Kebijakan ini tertuang dalam Keputusan Bupati Sumenep Nomor 100.3.3.2/185/KEP/013/2025 yang diteken Bupati Achmad Fauzi Wongsojudo pada 30 Juni 2025.
Penghapusan denda berlaku bagi masyarakat yang melunasi tunggakan PBB-P2 sejak keputusan ditetapkan hingga 31 Desember 2025.
Proses penghapusan sanksi dilakukan otomatis melalui Aplikasi POS PBB-P2 dan SISMIOP milik Badan Pendapatan Daerah (Bapenda) Sumenep.
Bupati Sumenep, Achmad Fauzi, menyatakan bahwa kebijakan ini merupakan bentuk kepedulian sekaligus insentif fiskal dari pemerintah kepada masyarakat.
“Keringanan ini adalah bentuk perhatian kami kepada masyarakat.
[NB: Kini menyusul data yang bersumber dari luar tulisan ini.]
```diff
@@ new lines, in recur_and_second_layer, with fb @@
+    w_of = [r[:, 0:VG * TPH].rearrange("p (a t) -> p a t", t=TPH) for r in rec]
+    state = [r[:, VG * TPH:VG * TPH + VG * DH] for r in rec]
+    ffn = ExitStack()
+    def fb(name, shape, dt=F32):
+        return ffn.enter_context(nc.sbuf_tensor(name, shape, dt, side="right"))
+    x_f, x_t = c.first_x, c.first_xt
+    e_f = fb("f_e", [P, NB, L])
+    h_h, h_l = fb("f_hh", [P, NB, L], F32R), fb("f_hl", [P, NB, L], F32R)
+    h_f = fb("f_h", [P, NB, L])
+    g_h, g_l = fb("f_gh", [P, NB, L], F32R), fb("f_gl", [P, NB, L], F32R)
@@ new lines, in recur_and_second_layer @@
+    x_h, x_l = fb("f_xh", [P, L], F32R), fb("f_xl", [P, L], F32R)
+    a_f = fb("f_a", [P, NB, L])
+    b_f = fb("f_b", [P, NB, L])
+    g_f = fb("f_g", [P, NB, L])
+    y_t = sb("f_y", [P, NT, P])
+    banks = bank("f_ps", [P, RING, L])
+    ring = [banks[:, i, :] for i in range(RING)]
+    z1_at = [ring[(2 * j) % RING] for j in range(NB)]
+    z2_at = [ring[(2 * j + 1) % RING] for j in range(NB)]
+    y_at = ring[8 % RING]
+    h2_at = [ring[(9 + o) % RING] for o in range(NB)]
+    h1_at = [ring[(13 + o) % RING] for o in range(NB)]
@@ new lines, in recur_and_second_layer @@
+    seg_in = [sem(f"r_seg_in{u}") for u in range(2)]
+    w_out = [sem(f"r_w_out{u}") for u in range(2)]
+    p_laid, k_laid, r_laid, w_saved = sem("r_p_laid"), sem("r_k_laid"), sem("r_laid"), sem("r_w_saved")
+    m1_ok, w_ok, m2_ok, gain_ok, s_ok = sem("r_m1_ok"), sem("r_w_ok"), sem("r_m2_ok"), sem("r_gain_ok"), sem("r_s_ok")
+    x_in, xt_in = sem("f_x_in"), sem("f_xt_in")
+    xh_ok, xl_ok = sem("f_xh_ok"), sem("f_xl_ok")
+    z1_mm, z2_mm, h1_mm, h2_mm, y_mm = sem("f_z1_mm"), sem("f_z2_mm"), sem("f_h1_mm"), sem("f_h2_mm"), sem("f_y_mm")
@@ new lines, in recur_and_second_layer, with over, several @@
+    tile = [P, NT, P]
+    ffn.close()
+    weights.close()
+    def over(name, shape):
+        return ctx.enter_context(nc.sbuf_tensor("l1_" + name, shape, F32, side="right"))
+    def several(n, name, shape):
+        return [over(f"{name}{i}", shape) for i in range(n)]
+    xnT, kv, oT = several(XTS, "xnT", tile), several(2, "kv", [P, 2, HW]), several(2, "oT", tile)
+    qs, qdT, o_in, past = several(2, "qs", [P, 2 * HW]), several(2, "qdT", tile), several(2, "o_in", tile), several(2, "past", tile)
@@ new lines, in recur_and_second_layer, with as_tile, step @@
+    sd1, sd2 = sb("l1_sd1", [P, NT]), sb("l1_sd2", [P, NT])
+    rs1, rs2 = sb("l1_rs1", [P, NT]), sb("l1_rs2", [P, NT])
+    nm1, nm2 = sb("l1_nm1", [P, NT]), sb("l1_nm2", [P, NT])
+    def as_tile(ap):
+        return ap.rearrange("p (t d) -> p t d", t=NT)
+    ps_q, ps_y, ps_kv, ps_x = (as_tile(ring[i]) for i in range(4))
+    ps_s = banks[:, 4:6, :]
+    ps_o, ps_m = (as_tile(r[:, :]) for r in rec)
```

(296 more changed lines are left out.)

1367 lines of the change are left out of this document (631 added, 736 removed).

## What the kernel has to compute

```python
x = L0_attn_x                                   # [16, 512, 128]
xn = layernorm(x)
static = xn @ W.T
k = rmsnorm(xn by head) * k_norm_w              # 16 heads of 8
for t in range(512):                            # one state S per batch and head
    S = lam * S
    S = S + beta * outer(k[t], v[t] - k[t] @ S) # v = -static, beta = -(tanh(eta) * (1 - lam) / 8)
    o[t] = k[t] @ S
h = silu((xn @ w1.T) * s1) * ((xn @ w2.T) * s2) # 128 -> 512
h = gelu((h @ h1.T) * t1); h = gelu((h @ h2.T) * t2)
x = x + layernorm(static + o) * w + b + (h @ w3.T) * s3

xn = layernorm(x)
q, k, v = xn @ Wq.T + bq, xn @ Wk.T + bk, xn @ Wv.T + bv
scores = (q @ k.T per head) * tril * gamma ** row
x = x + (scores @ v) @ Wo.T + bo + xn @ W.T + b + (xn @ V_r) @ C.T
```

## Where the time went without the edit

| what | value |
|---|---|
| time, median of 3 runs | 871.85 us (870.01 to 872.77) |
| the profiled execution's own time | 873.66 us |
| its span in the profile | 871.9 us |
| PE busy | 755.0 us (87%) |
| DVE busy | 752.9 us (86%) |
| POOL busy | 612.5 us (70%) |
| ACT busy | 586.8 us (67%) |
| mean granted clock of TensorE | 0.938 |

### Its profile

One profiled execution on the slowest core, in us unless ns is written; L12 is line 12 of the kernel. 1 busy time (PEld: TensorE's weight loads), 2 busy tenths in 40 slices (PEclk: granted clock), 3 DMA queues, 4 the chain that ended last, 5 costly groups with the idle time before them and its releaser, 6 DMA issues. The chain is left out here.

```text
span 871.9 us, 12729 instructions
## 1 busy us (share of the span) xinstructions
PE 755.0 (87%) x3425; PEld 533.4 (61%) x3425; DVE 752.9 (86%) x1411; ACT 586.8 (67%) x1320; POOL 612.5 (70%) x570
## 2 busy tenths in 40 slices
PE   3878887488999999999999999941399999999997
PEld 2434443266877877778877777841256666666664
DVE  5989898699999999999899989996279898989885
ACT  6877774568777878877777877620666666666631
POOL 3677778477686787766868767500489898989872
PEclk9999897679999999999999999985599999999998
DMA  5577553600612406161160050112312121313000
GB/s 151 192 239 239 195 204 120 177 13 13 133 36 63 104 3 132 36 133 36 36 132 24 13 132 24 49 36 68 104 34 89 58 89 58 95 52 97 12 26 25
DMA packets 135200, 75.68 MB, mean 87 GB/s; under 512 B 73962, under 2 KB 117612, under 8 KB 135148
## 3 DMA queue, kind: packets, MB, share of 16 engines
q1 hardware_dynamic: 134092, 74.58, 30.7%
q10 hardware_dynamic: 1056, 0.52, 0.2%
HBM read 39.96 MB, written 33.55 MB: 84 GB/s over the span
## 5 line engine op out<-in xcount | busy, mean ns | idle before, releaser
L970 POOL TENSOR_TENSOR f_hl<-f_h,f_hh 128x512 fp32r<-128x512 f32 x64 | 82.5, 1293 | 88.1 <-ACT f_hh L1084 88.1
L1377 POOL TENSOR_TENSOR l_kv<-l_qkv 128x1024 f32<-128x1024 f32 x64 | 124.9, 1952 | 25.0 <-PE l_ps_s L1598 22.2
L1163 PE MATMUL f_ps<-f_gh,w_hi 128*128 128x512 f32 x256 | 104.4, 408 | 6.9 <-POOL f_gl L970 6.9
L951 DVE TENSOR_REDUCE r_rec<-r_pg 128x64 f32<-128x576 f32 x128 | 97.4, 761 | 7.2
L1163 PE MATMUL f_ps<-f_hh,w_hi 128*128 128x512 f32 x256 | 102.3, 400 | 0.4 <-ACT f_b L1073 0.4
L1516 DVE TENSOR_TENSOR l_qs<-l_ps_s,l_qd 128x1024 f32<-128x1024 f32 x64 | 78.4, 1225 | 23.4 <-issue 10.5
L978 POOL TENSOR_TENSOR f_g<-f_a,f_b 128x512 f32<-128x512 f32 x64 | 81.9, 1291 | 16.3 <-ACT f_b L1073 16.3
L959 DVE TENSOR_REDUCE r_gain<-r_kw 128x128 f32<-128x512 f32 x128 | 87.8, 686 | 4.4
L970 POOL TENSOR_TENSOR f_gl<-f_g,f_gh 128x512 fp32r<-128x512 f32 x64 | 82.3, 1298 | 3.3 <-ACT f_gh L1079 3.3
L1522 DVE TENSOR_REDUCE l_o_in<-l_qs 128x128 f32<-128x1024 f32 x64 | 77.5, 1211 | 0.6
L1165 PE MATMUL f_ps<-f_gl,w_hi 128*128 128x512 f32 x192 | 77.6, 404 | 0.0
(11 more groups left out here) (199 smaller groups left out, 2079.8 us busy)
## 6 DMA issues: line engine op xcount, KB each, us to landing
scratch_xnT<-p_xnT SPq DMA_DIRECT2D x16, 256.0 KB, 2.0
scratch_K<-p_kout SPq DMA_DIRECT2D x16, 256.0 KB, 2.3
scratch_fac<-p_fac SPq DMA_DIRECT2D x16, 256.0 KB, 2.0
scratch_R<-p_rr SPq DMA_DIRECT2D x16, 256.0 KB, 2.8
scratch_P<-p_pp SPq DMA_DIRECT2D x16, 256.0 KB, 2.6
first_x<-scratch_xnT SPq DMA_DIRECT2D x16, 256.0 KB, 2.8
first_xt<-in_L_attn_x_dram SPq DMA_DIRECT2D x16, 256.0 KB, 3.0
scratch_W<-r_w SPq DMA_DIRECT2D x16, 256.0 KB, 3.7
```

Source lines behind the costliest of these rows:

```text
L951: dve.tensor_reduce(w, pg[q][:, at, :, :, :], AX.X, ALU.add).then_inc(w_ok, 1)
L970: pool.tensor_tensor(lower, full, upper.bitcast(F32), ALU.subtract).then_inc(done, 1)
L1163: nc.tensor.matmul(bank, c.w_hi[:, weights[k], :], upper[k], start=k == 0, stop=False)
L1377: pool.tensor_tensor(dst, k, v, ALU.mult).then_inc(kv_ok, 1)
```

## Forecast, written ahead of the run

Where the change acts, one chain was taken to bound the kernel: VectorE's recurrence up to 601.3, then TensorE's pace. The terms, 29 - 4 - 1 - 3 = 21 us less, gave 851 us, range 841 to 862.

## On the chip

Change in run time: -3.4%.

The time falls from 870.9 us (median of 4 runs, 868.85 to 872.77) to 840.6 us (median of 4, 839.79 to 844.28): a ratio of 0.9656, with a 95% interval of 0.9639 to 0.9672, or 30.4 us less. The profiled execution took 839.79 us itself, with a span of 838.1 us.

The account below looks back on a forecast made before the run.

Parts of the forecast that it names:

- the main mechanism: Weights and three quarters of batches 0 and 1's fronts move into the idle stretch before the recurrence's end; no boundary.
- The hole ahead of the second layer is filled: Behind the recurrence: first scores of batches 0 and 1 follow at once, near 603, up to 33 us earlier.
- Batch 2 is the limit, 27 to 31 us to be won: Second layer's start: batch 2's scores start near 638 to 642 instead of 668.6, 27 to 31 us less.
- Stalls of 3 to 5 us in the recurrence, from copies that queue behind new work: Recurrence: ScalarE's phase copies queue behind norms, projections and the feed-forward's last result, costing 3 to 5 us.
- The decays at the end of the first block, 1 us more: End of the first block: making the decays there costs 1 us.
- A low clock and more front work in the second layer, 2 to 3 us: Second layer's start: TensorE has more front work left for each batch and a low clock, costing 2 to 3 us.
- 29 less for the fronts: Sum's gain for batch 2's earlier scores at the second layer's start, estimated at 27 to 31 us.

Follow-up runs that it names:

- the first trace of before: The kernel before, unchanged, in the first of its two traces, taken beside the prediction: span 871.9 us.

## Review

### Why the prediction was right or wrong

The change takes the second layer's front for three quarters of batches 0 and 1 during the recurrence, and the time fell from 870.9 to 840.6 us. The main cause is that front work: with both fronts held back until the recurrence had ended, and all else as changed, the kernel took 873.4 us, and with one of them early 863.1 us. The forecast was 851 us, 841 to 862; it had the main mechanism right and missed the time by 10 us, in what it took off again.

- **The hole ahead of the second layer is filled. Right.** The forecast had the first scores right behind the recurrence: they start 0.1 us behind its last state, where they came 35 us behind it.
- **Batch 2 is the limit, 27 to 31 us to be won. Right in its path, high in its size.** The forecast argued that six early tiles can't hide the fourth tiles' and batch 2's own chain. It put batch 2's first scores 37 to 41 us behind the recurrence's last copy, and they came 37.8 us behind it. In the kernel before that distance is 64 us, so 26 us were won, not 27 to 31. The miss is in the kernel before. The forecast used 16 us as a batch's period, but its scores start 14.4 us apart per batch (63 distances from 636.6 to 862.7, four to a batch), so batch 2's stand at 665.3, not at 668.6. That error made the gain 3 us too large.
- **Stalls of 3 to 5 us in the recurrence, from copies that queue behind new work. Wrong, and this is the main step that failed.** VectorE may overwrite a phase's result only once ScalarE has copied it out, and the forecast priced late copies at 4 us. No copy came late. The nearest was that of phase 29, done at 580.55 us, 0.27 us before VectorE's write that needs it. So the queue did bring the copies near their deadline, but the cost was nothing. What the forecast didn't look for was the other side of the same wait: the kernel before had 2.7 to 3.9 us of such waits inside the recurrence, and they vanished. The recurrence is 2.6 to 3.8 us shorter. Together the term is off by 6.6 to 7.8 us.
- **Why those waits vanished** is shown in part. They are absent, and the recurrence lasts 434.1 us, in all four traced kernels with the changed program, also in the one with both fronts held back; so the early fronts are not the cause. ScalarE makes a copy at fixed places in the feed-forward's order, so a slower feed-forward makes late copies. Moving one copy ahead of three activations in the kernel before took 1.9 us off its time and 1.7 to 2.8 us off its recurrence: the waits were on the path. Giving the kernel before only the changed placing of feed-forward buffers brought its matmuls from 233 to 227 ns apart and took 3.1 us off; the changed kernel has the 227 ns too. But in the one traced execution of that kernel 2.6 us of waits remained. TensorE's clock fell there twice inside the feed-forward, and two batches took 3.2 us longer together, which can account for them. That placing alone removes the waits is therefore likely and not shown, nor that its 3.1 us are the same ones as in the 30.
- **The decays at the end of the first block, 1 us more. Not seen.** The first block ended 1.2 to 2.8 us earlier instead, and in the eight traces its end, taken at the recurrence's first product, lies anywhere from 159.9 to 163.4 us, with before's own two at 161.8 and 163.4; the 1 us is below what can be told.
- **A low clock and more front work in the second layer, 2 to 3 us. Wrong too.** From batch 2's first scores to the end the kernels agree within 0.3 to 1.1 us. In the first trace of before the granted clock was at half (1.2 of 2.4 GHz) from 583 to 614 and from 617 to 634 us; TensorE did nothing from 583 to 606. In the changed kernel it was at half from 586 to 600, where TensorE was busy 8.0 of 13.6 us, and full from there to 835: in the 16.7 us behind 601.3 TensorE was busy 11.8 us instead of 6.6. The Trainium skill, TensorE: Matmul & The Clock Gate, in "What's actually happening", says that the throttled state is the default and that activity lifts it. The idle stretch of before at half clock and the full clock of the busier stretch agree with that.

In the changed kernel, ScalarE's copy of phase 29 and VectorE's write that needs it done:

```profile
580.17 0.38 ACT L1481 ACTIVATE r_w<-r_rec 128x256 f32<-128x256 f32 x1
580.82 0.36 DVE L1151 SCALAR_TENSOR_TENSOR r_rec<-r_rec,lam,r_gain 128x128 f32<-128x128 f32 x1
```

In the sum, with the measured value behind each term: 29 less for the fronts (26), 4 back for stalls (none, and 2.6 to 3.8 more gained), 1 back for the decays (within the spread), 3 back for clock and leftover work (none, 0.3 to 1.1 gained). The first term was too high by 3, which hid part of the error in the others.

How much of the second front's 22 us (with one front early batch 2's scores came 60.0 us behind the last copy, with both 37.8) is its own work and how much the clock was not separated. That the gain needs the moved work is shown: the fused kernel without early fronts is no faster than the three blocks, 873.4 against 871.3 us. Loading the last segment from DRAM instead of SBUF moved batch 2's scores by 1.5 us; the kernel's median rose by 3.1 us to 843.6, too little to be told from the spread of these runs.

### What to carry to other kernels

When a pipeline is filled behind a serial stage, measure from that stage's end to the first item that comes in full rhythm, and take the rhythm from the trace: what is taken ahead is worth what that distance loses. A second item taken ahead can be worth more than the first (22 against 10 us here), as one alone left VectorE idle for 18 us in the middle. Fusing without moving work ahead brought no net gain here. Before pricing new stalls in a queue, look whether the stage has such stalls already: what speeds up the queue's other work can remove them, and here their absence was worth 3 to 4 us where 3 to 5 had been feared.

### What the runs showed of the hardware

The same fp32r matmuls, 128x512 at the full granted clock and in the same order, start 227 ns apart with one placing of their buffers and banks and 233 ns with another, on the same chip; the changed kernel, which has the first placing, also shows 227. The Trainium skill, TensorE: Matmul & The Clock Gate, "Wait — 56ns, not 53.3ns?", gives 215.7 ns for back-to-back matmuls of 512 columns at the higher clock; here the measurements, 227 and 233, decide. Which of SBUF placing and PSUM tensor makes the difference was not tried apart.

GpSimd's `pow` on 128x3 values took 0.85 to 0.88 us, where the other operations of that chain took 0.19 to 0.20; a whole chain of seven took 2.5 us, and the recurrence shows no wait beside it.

Pemerintah juga ingin memberikan ruang agar masyarakat bisa lebih mudah melunasi kewajiban pajaknya,” ujarnya, Rabu (09/07/2025).
Fauzi menegaskan pentingnya kesadaran membayar pajak, karena dana tersebut menjadi penopang pembangunan di daerah.
“Ayo sadar pajak, ayo bayar pajak agar pembangunan terus berjalan,” ajaknya.
Sementara itu, Kepala Bapenda Sumenep, Faruk Hanafi melalui Kabid Pendapatan, Akh Sugiharto, juga mendorong masyarakat memanfaatkan program penghapusan denda ini.
“Gunakan kesempatan ini sebelum batas waktu berakhir pada 31 Desember 2025,” imbaunya.
Program ini diharapkan dapat mendorong peningkatan penerimaan daerah sekaligus membantu masyarakat menyelesaikan kewajiban perpajakannya tanpa beban denda.